Recruiting new association members can be challenging when they are very familiar with your association. Recruiting “cold prospects,” or those who have limited or no knowledge of your association, can be even more difficult. So what are the best ideas to recruit new association members using a cold prospect list?
First, let’s start with the good news. A “cold” list does have one advantage over marketing to a familiar or “warm” audience: there are no preconceived ideas of the association, and no previous decision has been made to not join.
Now the bad news: In this busy world, selling the association to someone who has never heard of it is difficult.
Here is the solution: Don’t sell the association. Sell the pain that is solved, the dream that can be realized, or the trouble that is avoided.
- If I asked you to join the National Association of _________ (fill in the blank with any profession) because we lobby, have education, and provide networking, it’s unlikely you would be interested.
- Alternatively, if I told you I was part of an association that saved me from getting fired during the “Great Recession,” you might just want to learn more.
Don’t be offended that no one wants to join your association. Unlike our grandparents, no one wants to join an association because it is “what professionals do.”

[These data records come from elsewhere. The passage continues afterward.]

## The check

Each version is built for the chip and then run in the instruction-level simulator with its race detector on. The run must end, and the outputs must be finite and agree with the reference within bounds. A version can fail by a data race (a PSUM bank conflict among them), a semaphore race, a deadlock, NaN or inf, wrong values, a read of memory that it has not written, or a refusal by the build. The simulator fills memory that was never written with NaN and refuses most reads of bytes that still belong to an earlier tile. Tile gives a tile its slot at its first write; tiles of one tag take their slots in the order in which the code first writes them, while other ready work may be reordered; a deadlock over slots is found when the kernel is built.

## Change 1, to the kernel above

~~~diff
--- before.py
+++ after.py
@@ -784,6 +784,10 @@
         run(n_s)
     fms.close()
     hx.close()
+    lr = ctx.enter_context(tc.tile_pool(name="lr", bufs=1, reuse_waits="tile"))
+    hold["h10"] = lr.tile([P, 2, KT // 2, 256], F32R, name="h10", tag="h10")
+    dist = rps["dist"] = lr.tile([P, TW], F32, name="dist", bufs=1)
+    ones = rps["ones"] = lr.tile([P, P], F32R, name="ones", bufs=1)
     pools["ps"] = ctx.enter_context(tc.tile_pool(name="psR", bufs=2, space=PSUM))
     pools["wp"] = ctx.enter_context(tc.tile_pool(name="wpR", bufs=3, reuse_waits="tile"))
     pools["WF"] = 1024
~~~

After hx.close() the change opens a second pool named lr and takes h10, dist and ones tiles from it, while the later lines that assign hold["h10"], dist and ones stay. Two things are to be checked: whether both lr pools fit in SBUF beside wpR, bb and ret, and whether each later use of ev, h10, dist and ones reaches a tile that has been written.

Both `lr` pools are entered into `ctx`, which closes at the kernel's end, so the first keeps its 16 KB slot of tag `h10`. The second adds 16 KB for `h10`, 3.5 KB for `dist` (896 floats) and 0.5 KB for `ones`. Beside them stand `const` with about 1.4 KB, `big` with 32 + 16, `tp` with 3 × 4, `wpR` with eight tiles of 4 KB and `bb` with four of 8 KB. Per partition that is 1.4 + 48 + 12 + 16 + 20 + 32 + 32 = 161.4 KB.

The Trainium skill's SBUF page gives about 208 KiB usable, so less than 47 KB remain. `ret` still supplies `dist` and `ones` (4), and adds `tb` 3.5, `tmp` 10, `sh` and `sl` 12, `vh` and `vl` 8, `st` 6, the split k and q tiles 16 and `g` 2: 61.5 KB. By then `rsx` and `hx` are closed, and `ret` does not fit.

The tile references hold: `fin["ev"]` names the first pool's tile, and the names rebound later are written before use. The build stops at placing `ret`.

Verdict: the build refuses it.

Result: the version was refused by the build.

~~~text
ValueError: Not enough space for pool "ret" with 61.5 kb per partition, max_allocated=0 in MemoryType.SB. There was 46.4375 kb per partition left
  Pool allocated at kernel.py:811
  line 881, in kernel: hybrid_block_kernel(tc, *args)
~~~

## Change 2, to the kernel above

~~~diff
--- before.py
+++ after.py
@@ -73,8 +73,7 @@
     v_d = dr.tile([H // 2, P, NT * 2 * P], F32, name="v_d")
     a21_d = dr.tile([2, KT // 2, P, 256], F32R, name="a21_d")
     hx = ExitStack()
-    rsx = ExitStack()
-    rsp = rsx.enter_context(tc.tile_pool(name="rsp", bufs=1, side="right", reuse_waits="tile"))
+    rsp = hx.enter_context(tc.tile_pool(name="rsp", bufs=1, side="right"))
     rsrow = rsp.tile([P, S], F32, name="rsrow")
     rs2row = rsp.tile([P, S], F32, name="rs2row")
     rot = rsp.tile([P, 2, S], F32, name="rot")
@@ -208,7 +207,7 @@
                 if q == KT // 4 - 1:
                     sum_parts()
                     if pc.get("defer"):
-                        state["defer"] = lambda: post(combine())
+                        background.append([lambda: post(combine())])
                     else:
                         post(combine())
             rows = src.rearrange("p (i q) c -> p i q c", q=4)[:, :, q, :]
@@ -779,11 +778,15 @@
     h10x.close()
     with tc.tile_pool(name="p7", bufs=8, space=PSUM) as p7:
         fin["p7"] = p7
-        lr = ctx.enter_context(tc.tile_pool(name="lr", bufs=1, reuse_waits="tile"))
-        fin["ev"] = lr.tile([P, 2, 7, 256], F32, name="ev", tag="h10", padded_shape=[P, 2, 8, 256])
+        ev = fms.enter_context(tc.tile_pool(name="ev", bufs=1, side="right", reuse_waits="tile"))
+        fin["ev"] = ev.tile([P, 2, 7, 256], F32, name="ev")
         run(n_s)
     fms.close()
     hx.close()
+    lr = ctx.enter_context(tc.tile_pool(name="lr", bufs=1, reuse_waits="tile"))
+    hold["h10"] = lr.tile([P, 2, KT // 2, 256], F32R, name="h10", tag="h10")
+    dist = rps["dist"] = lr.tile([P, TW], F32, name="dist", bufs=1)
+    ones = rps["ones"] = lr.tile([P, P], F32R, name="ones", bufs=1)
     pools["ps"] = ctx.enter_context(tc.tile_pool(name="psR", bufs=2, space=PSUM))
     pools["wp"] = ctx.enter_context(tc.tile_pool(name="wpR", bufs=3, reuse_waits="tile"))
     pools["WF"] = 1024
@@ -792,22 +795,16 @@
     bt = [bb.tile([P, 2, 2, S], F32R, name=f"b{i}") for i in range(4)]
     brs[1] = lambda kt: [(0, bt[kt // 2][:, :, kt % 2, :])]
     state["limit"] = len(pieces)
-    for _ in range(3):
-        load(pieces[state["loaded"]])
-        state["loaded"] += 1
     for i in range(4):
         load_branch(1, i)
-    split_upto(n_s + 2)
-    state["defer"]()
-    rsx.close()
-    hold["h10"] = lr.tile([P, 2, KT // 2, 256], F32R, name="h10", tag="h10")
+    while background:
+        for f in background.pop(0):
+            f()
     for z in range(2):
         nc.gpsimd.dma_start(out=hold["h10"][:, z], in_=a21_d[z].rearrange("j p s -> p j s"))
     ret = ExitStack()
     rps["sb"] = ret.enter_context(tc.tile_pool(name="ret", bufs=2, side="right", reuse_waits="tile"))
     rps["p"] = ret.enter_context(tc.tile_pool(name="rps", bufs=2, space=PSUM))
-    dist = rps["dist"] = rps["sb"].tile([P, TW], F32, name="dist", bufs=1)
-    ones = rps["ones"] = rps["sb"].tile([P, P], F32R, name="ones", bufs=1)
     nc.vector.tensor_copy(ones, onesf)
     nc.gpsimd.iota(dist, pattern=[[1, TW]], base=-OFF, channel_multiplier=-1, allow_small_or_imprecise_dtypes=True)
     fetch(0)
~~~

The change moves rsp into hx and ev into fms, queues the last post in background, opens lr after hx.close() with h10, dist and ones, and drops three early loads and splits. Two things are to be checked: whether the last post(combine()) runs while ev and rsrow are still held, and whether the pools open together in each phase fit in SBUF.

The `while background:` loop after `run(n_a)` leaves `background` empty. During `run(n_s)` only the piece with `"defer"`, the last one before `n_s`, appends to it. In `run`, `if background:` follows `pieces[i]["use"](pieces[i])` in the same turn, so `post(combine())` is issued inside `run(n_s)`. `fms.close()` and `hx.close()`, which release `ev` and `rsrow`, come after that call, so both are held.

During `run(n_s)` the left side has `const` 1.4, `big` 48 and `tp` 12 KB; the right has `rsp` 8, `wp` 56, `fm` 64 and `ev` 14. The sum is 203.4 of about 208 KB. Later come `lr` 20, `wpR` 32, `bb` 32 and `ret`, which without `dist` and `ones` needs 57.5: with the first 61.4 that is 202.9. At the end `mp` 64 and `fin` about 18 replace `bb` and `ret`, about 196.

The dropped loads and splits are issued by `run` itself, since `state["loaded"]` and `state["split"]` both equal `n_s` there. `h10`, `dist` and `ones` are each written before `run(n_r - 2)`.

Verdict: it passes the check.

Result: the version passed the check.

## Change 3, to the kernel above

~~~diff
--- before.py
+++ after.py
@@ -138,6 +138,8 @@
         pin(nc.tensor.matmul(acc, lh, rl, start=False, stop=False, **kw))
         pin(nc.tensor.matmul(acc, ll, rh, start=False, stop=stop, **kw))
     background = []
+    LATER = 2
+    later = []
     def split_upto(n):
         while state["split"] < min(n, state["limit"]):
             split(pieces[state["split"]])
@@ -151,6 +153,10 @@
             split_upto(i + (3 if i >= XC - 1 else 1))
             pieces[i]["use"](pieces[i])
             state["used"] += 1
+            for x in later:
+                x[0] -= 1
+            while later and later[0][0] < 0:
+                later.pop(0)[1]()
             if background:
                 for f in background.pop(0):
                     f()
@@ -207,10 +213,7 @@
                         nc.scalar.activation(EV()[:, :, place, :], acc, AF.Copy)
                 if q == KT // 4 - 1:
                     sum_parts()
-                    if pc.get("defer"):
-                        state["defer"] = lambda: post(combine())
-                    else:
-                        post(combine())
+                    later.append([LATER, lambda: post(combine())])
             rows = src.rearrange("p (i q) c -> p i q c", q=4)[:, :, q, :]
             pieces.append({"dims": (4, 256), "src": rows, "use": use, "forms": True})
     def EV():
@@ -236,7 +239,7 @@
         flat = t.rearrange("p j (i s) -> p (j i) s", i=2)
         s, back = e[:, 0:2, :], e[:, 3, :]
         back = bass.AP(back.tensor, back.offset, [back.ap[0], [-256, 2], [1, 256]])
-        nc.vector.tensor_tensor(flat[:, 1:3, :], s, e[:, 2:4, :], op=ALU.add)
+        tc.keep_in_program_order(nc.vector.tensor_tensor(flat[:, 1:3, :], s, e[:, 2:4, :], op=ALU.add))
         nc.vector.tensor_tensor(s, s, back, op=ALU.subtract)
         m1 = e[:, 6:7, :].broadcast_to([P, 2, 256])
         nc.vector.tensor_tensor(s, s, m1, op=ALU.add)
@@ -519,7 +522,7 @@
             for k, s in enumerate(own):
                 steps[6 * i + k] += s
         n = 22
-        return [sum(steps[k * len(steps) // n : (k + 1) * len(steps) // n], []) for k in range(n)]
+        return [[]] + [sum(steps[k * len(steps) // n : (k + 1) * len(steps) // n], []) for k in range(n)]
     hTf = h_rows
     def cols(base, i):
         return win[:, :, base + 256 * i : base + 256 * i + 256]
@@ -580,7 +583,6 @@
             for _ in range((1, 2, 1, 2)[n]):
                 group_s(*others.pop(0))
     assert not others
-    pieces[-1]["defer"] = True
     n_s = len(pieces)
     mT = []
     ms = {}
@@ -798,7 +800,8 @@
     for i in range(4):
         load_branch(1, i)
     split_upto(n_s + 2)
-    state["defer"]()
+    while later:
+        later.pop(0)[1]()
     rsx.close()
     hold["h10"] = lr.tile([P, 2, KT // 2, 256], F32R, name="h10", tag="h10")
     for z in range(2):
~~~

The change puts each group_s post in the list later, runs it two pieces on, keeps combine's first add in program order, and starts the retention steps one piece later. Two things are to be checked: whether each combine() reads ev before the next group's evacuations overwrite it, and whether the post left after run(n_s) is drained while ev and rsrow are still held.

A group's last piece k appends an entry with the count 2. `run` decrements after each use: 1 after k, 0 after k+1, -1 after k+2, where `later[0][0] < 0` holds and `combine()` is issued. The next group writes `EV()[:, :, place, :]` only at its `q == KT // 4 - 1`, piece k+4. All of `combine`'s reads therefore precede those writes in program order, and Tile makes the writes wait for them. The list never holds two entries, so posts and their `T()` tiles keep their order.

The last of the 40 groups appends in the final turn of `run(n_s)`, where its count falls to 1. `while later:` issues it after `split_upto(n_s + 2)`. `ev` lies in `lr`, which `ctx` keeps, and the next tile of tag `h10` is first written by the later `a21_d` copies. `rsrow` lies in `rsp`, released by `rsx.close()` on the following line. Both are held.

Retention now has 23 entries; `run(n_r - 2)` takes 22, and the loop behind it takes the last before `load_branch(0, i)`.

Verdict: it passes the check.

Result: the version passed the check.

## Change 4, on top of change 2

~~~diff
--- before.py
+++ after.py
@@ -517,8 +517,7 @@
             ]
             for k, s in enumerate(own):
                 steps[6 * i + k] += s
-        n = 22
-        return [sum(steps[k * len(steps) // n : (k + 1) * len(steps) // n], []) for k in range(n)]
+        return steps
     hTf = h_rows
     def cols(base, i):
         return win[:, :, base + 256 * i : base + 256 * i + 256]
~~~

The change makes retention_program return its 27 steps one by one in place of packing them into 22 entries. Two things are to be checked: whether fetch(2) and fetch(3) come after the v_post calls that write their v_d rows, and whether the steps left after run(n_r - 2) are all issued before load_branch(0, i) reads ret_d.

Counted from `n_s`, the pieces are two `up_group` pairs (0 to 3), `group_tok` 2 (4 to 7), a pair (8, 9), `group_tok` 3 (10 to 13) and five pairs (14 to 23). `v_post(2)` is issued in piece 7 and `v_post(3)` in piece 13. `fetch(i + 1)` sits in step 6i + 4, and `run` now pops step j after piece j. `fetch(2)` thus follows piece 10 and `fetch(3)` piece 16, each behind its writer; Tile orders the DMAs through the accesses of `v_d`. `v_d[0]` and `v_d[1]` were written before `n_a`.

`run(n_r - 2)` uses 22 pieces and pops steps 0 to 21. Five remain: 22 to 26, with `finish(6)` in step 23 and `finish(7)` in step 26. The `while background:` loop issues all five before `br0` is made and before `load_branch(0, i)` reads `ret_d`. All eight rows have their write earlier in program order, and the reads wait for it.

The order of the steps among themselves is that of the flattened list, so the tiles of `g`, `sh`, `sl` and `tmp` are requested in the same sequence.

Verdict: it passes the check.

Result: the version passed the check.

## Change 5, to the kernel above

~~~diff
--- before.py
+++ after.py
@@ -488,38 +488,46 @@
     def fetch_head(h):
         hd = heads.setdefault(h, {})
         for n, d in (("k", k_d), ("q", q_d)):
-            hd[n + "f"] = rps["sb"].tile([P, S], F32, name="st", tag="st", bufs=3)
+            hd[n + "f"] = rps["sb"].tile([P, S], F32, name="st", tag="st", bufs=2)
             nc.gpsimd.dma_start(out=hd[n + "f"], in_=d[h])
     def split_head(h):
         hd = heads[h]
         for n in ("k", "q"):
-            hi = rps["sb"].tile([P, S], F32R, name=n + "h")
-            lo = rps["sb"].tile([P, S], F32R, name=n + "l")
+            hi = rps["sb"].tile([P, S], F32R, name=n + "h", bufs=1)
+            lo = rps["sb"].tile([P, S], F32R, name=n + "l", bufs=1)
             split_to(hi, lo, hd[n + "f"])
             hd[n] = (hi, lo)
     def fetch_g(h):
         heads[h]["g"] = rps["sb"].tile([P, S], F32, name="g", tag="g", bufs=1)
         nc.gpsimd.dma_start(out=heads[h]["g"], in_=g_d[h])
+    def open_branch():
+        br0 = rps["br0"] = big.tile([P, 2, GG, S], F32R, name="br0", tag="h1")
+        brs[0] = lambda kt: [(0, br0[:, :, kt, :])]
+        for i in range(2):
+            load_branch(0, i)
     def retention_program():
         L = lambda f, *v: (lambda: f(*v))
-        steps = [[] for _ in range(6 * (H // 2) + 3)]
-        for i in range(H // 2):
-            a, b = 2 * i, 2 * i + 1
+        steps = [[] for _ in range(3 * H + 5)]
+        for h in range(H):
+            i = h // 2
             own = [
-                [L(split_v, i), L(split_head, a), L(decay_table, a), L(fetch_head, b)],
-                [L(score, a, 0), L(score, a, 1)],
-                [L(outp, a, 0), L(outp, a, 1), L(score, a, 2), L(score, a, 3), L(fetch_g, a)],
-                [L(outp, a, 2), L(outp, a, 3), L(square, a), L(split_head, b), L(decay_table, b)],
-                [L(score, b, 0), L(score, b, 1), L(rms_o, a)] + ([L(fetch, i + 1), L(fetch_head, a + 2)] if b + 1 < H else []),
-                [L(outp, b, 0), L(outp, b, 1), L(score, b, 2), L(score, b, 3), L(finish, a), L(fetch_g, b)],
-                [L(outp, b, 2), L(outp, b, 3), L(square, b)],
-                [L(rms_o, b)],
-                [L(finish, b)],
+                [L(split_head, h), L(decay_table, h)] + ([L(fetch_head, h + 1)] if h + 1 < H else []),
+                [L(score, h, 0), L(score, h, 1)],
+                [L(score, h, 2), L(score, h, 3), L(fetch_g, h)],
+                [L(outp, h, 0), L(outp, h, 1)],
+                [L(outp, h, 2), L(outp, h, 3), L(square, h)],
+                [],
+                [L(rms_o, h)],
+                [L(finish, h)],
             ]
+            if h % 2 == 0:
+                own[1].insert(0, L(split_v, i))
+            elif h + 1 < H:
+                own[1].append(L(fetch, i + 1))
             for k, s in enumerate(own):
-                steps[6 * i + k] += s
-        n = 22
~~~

However, people do want to find things that:
- save time
- help them get a raise
- lay the groundwork for that next promotion, or
- result in recognition and fame.
If that “thing” happens to be an association, that’s great. (If you’re reading this, you know that “thing” IS an association, because associations offer many wonderful things. But by definition you aren’t a cold prospect.)

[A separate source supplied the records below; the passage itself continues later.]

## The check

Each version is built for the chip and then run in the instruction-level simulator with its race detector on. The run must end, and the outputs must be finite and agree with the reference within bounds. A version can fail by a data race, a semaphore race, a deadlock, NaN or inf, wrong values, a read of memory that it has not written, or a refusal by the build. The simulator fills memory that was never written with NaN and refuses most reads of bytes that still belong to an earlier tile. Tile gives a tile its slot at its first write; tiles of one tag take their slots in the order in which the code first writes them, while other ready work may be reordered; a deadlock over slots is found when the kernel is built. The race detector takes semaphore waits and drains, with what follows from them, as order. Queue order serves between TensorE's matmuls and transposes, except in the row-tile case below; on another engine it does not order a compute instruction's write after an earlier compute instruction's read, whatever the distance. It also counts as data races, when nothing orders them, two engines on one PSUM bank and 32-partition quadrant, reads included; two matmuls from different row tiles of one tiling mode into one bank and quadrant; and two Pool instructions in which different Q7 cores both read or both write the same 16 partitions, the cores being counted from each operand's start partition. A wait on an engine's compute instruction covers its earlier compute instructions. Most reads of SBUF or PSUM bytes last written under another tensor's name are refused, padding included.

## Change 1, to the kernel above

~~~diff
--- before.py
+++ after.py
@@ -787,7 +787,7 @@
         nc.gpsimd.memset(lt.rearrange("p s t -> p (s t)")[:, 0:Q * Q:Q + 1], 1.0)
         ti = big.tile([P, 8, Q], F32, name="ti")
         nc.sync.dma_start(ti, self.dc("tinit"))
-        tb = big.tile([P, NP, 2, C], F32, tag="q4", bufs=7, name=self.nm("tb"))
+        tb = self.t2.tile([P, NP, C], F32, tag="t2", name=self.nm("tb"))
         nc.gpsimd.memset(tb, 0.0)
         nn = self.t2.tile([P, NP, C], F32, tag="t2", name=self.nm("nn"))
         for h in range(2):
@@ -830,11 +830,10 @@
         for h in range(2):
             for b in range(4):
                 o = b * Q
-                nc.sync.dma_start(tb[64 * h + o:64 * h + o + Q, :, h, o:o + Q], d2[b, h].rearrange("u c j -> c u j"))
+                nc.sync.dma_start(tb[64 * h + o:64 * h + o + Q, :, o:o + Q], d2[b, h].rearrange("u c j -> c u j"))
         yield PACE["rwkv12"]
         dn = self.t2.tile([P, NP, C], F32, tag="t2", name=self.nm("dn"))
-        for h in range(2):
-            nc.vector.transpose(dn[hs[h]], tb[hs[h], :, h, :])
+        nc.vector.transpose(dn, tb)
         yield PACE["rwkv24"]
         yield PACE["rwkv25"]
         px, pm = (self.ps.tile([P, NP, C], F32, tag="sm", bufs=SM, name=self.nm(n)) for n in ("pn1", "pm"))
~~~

With that in mind, let’s move on to tactics. Let’s presume you have a list with phone numbers and emails.
- Generally speaking, many people hate receiving cold calls via phone. But clearly they can be effective, as companies continue to use them. If your association makes cold phone calls, the best results tend to come from members calling the other prospects. Members are simply more credible, and they can offer personal stories along the lines of “the association saved my job.” Staff and paid callers may be less credible.
- Many people hate receiving emails, too, of course. But emails do provide an excellent way to reach the audience quickly, let you test various messages, and measure everything. The key with emails is to offer what the prospect wants (hint: they don’t want to join an association).

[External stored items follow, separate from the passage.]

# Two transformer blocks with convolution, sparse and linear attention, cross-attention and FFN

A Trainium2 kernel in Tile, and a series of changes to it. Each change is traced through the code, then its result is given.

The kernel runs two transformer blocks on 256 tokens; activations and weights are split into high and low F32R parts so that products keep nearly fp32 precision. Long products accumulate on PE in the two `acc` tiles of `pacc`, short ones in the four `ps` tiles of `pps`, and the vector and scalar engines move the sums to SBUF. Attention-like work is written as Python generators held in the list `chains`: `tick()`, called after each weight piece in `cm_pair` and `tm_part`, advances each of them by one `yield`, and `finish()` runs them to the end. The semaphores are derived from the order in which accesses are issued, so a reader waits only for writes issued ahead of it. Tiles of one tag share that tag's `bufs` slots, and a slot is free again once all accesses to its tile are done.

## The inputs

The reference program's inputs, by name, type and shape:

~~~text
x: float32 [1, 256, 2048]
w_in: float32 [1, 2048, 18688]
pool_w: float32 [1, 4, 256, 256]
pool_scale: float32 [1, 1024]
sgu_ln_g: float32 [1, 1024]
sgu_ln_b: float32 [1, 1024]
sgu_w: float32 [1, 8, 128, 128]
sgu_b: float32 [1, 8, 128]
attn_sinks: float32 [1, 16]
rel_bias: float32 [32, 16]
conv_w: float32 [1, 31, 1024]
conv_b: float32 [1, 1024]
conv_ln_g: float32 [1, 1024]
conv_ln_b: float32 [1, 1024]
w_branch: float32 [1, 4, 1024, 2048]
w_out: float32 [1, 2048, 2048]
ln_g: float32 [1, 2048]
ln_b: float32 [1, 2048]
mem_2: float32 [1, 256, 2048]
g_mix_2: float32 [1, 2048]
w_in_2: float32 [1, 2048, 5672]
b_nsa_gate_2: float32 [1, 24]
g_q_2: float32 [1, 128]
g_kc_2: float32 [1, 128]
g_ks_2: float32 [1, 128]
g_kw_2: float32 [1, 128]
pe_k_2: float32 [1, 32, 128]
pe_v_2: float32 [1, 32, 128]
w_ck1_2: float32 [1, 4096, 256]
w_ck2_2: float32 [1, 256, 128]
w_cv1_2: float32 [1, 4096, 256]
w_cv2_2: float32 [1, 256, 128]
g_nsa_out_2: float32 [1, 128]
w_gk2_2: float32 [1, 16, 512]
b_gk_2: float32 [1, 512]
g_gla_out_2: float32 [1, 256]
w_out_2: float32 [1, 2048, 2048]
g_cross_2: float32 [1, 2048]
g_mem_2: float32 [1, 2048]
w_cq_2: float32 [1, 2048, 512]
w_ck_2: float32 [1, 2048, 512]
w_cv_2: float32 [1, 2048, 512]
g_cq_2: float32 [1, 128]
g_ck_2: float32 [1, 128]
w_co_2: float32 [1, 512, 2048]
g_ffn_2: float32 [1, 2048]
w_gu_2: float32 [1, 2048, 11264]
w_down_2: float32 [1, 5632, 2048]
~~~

Regardless of the tactic you use, the key is this: slowly nurture the relationship.
Think about it this way: You wouldn’t walk up to a stranger and ask him to meet your parents. So you shouldn’t contact a cold prospect and just ask him to join your association.
This perhaps is the irony of marketing to cold prospects: Selling to them doesn’t work.
Start by being their friend. Find a way to help them with their troubles. Earn their appreciation.
You might just build a wonderful relationship that lasts for years to come.